To compare the accuracy, costs and utility of using the National Death Index (NDI) and state-based cancer registries in determining the mortality status of a cohort of women diagnosed with ovarian cancer in the early 1990s.


As part of a large prognostic study, identifying information on 822 women diagnosed with ovarian cancer between 1990 and 1993, was simultaneously submitted to the NDI and three state-based cancer registries to identify deceased women as of June 30, 1999. This was compared to the gold standard of "definite deaths". A comparative evaluation was also made of the time and costs associated with the two methods.

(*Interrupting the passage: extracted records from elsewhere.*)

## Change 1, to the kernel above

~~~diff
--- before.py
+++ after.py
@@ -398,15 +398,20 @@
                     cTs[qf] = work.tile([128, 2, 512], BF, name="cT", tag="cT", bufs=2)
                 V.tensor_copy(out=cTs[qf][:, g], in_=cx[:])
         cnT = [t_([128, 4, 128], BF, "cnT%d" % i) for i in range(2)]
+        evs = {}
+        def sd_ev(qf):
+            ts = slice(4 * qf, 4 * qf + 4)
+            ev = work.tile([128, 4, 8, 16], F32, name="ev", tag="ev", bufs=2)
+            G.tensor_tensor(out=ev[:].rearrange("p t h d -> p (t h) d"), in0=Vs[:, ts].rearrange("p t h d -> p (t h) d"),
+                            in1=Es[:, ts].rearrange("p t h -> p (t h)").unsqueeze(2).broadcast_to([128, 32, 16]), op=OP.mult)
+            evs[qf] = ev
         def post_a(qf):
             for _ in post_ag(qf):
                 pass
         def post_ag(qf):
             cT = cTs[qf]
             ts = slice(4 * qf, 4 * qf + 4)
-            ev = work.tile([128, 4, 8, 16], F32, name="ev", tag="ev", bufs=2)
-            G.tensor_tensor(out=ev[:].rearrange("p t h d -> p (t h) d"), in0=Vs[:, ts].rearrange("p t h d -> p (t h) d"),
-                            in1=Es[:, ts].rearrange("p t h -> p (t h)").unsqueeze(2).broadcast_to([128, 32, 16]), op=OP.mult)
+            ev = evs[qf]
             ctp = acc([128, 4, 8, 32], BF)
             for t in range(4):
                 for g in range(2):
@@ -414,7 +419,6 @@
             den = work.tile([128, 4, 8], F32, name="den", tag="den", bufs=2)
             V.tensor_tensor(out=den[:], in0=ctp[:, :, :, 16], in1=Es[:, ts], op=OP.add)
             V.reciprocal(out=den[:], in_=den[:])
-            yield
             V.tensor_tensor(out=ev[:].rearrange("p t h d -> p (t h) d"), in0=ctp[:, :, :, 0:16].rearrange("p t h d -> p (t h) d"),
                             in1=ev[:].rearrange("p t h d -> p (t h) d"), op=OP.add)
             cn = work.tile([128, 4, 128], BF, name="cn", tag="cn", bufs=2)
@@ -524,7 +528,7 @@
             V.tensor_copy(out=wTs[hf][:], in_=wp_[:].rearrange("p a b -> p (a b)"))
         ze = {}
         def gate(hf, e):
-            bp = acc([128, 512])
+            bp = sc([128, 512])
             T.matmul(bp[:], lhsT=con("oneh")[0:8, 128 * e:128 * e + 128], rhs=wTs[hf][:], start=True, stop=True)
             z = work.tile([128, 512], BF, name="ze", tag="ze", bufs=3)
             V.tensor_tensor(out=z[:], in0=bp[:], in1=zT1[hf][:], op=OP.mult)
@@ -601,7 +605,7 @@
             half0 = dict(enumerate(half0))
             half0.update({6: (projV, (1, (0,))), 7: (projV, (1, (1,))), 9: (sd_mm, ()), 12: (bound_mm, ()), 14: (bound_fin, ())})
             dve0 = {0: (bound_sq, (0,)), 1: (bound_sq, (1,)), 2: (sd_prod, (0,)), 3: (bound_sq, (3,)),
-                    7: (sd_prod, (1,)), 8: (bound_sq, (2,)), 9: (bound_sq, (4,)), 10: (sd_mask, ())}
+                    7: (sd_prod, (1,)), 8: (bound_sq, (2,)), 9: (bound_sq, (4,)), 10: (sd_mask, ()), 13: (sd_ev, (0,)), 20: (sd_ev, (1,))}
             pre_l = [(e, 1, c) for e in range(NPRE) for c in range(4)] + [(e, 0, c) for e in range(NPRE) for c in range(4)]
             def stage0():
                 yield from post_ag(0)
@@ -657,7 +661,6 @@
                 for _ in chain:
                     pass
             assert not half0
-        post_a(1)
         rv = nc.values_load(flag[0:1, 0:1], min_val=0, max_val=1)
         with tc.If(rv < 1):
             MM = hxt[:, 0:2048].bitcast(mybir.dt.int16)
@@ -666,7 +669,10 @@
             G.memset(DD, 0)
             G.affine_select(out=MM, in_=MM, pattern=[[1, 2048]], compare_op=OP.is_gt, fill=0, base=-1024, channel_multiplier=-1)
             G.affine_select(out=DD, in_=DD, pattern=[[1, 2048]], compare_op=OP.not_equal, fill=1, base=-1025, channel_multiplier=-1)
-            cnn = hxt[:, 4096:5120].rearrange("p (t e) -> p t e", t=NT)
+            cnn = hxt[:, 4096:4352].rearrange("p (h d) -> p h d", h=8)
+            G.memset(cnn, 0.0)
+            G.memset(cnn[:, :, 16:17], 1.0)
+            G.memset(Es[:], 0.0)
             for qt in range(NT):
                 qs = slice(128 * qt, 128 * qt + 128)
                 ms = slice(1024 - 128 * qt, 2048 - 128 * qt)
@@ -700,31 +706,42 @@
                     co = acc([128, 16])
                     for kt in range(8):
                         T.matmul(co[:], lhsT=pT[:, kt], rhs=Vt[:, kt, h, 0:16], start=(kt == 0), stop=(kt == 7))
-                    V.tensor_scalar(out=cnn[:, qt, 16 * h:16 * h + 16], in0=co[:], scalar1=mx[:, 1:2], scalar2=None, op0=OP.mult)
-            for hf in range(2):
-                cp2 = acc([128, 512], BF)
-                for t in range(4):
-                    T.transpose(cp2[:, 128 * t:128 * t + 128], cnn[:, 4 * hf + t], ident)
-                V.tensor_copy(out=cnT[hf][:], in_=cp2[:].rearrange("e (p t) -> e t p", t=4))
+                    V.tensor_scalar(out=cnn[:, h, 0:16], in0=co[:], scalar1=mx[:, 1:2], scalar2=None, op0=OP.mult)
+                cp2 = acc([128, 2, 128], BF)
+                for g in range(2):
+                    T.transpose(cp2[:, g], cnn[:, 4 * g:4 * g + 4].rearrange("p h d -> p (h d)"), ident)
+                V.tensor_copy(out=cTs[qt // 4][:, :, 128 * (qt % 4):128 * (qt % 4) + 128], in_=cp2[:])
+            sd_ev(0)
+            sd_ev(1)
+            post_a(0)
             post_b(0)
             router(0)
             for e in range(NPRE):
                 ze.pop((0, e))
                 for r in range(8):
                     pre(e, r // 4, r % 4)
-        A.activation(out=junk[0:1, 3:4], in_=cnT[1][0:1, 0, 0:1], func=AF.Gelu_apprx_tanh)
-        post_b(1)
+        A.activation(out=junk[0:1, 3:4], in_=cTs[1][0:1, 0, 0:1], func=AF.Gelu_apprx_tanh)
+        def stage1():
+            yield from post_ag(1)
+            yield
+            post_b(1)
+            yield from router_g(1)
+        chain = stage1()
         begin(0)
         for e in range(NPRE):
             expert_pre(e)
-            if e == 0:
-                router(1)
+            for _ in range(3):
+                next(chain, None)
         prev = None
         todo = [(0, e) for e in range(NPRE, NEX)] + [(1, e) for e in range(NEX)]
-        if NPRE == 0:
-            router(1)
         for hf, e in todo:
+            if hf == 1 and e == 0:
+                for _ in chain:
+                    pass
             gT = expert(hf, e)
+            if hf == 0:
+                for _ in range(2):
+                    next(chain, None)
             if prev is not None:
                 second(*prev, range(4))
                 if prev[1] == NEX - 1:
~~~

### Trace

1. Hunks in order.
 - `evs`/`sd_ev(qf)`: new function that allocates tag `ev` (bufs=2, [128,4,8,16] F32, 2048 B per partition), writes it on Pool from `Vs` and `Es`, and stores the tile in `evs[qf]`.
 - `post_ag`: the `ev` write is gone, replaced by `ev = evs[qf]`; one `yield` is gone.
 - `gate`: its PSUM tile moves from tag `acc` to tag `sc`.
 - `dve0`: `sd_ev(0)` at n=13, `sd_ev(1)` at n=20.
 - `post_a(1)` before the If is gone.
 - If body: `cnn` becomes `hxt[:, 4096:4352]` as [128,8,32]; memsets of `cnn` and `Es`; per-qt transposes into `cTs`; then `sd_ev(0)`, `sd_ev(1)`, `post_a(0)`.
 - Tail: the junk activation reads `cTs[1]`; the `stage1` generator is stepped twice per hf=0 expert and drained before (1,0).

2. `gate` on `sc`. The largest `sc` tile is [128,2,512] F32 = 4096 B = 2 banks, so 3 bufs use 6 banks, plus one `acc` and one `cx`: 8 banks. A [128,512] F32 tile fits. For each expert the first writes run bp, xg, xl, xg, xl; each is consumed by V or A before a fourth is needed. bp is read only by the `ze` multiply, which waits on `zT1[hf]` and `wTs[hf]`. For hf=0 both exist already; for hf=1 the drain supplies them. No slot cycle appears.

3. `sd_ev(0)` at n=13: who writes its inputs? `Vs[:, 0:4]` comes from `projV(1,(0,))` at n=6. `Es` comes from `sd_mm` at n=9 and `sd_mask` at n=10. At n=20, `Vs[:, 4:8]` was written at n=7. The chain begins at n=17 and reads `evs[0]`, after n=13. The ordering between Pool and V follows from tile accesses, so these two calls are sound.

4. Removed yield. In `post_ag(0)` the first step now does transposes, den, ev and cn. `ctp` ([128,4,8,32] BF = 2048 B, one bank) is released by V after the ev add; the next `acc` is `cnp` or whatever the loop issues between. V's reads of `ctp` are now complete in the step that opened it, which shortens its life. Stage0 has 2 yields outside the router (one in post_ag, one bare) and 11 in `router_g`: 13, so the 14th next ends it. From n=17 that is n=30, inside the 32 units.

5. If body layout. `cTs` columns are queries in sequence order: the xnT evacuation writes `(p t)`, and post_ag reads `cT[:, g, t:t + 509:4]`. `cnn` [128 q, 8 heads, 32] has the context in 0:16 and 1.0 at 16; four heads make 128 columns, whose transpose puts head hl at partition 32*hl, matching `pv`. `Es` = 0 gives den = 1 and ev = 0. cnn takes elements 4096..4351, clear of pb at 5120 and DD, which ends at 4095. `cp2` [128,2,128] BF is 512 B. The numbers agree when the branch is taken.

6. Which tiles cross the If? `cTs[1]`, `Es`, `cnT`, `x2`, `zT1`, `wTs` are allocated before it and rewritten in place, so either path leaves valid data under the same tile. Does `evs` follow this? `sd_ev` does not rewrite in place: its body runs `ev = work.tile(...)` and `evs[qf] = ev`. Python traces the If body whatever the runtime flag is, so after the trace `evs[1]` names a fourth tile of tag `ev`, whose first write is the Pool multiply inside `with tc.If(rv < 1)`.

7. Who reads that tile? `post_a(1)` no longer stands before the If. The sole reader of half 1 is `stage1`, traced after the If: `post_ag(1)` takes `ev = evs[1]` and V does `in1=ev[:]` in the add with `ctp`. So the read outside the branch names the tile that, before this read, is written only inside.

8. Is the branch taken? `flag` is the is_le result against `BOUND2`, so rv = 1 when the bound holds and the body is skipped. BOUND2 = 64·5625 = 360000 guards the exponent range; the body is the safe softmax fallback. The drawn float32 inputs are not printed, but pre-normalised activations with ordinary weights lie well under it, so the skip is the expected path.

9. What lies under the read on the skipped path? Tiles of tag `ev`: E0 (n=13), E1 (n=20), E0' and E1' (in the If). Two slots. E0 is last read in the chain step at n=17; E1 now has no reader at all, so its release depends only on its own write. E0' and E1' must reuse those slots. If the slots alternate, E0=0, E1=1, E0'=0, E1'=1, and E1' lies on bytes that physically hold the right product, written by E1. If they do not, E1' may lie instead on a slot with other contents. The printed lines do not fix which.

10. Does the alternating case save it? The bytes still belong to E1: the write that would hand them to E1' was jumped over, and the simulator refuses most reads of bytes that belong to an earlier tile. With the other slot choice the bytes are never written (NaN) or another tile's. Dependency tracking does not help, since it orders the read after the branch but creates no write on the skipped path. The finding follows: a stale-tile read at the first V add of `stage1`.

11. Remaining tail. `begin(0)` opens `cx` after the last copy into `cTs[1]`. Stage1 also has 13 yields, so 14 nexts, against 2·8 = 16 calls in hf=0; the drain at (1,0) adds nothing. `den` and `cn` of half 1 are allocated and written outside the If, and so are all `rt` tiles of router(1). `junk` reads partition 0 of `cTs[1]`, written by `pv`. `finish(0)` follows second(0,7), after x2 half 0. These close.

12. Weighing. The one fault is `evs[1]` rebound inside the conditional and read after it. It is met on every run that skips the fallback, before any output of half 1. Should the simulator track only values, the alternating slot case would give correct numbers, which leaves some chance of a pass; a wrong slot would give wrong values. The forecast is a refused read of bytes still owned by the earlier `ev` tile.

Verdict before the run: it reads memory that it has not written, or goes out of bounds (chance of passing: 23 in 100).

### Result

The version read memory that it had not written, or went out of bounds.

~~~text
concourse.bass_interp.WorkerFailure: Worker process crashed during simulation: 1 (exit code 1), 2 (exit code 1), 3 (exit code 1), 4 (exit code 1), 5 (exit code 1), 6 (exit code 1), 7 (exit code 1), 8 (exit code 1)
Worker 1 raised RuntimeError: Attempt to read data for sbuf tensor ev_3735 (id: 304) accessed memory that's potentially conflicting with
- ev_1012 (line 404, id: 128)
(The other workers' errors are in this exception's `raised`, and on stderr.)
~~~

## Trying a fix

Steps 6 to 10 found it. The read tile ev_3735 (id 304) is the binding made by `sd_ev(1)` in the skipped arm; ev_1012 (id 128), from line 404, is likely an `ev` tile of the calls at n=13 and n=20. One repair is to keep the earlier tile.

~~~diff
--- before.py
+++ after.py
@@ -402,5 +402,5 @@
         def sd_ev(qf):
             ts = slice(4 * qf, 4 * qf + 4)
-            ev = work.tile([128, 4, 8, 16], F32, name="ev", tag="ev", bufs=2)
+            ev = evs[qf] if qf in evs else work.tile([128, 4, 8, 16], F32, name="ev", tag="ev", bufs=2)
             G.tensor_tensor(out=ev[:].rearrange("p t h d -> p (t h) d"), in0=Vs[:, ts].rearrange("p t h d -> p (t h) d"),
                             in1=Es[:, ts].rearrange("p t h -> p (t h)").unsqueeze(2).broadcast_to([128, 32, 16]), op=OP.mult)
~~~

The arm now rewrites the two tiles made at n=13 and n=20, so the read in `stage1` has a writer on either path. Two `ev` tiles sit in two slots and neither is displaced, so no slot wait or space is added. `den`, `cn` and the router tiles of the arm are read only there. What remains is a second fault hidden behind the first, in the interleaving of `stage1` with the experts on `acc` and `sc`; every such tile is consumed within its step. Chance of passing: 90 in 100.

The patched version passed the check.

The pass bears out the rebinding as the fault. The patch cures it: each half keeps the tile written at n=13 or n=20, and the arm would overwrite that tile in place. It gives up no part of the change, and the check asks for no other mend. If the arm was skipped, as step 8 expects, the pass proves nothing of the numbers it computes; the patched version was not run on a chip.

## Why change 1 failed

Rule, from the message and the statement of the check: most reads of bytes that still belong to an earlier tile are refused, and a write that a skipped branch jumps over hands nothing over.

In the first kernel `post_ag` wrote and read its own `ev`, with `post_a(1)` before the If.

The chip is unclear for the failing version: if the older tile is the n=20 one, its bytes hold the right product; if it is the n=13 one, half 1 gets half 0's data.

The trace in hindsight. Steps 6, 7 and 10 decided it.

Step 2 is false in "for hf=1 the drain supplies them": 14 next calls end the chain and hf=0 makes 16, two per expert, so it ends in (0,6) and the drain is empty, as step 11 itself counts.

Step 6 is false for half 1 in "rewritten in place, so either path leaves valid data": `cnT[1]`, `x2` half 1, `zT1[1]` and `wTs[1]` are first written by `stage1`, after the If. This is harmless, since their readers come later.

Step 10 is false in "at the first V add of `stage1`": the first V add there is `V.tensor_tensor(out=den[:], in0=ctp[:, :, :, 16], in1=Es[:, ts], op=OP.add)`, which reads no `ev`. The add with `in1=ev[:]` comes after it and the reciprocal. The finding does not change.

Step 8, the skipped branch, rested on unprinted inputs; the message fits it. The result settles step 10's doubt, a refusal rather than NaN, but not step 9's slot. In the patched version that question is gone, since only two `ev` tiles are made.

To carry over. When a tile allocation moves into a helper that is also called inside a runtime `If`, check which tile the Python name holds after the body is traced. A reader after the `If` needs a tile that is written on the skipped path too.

Of the 450 definite deaths in our cohort the NDI correctly identified 417 and all of the 372 women known to be alive (sensitivity 93%, specificity 100%). Inconsistencies in identifiers recorded in our cohort files, particularly names, were responsible for the majority of known deaths not matching with the NDI, and if eliminated would increase the sensitivity to 98%. The cancer registries correctly identified 431 of the 450 definite deaths (sensitivity 96%). The costs associated with the NDI search were the same as the cancer registry searches, but the cancer registries took two months longer to conduct the searches.


This study indicates that the cancer registries are valuable, cost effective agencies for follow-up of mortality outcome in cancer cohorts, particularly where cohort members were residents of those states. For following large national cohorts the NDI provides additional information and flexibility when searching for deaths in Australia. This study also shows that women can be followed up for mortality with a high degree of accuracy using either service. Because each service makes a valuable contribution to the identification of deceased cancer subjects, both should be considered for optimal mortality follow-up in studies of cancer patients.